My dearest Anna and Johannes, since the 1st of August we’ve been living for over a year in Williamsburg, a town very near New York. We still work for people in New York, we go back and forth in a couple of hours. It is much healthier here than in New York, just like in Germany. All of the small shops are German, 7-8 German-Catholic churches and each one has a Catholic school. We don’t have to go further to church than you do at home. That is a church, it’s like a cathedral, with… [tw0] spires on top. Next to it is a small one like in Germany.* There’s a big school there, with 8-9 teachers, and also that many nuns. The nuns teach the girls and also the little boys until they are grown up…Our little Nikolaus also goes there. We pay 15 cents a week. In the school there are 1,500, all with German parents and all Catholic; the priests visit the schools every day and are very strict. We also belong to this parish. We have a pew in the church. For that we pay one taler every three months. My husband belongs to the St. Joseph’s society. If he gets sick, he gets 4 talers a week sick pay. And if he dies, he will be collected from the house and taken to the churchyard by the members of the society. The society covers all the expenses…We have three priests in our parish. There is confession every Saturday. They are much stricter with confessions and sermons here than in Germany. On Sunday the first Mass is at 6 o’clock, the second one for children at 8, at 9 in the little church next door, at 10 o’clock is High Mass in the Church of the Holy Trinity…. we won’t lose our religion even though we are in America. There are good and bad people of all nationalities. There are bad Catholics here just like in the big cities in Germany. In New York alone there are 42 Catholic Churches, English and German. There they sacrifice and beg for thousands for the Pope. We have the portrait of Pope Pius IX. It cost us 5 talers. We receive the church newspaper every Sunday and see everything that’s happening in Rome.

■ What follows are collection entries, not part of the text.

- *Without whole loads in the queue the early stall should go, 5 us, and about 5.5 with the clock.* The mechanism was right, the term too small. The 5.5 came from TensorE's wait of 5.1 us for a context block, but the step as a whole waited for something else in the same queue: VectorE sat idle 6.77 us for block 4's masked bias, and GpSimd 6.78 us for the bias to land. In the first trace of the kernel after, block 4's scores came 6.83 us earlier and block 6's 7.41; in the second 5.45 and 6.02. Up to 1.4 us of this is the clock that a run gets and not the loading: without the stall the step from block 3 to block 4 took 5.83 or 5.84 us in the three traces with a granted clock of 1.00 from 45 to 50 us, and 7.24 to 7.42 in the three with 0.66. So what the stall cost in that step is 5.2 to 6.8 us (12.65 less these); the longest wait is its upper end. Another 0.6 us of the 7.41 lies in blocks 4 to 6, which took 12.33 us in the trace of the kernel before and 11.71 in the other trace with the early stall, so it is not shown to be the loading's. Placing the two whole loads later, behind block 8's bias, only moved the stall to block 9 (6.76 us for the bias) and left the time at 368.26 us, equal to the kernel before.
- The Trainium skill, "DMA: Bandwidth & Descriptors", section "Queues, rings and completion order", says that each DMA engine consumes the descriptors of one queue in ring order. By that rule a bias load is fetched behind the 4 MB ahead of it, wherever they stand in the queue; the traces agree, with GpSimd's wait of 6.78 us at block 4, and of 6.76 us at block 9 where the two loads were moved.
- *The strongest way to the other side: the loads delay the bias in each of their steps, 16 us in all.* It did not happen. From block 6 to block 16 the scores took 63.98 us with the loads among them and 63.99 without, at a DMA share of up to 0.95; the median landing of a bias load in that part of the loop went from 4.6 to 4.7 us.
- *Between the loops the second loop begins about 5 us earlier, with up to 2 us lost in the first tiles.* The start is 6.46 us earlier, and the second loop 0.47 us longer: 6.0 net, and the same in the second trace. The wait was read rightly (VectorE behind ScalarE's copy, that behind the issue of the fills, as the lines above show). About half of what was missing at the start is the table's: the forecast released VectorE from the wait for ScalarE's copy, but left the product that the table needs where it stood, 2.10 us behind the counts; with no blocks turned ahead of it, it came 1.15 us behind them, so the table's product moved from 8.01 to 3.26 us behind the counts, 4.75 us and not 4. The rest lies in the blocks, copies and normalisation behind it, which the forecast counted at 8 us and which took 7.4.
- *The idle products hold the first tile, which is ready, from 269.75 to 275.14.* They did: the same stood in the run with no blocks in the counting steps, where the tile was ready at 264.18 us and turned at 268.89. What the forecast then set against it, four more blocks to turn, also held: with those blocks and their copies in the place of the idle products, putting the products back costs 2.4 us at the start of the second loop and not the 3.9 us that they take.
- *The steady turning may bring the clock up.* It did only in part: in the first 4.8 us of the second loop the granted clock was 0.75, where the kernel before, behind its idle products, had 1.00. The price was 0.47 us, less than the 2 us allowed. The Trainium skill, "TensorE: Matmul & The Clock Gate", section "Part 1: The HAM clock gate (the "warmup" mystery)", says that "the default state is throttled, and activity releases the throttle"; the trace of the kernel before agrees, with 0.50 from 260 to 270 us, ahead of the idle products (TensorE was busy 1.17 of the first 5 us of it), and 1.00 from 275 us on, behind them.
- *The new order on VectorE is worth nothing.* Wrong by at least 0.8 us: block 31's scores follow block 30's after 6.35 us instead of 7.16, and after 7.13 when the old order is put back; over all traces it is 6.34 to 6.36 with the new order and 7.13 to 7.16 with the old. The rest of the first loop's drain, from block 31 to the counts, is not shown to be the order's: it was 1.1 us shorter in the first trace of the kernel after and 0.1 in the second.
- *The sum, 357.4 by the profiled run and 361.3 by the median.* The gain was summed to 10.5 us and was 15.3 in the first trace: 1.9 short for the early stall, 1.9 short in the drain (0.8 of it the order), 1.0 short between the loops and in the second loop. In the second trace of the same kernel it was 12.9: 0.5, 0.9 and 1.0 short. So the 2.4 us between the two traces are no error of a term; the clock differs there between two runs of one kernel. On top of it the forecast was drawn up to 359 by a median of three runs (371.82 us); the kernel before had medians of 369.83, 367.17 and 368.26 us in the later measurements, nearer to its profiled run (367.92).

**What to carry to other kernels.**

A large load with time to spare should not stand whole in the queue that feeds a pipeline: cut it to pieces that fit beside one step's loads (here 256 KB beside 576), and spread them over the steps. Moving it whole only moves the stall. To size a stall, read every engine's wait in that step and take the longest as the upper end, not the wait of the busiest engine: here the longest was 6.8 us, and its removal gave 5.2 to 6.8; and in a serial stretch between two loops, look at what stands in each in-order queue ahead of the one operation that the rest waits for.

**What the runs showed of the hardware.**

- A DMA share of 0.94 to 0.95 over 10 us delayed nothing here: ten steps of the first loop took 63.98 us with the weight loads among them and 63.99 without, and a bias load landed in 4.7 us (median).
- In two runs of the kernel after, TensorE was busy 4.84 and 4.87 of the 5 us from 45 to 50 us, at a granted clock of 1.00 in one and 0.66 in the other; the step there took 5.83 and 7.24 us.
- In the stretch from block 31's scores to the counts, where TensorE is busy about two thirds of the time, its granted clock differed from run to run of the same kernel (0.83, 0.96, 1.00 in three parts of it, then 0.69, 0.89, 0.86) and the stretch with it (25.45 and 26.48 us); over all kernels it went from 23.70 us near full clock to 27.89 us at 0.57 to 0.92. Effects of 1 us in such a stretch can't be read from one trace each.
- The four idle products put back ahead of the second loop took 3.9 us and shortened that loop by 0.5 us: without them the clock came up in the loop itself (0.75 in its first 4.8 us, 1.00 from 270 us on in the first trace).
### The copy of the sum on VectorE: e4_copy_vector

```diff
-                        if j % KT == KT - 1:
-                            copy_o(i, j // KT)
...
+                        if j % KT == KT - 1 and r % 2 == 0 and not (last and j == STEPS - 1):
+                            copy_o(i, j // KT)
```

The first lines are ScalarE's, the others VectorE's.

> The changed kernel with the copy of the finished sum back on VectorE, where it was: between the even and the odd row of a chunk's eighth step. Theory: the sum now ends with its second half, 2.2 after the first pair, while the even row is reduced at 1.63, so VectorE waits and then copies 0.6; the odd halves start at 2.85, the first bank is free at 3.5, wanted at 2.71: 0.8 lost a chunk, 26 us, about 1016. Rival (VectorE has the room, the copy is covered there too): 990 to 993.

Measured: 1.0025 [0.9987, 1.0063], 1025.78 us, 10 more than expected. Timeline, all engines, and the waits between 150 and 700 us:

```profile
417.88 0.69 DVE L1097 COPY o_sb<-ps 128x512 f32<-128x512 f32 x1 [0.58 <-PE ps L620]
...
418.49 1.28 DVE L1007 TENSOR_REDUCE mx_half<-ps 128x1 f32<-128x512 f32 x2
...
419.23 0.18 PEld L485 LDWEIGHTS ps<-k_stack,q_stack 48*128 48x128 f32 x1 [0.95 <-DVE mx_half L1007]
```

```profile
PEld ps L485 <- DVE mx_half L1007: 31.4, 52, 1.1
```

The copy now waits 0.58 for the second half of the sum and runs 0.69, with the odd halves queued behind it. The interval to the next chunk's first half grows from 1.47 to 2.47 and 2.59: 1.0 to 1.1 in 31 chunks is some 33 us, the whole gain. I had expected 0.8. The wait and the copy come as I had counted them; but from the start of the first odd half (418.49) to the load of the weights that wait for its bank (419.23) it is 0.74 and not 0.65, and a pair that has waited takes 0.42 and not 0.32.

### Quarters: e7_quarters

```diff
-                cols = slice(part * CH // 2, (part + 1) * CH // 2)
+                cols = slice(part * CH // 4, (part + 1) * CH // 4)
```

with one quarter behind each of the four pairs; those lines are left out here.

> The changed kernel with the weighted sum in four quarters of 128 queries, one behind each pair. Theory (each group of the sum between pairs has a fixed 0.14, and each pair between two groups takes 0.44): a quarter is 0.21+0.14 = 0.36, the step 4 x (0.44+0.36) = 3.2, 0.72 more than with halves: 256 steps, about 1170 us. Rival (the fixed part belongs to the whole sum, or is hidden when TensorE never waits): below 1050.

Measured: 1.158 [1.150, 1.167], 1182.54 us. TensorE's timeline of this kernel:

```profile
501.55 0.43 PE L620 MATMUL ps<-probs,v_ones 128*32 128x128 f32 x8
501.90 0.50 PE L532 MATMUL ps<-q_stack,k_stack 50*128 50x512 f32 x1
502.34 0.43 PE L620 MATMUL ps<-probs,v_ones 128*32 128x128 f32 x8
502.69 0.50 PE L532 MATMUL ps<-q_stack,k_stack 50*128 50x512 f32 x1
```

Between 1850 and 1890, approximately 1.2 million German Catholics came to America. Many settled on Manhattan’s lower East Side and in Brooklyn’s Williamsburg section. Anna Heck was among the many German immigrants who came to Williamsburg. She and her family belonged to Most Holy Trinity parish on Montrose Avenue (seen here in the 1850’s). In January 1869, she wrote a letter to her relatives in Germany, which is an invaluable description of the everyday life of a Catholic immigrant in late nineteenth century Brooklyn:
*Note: the smaller church was the original church, which the parish kept after the larger edifice was completed.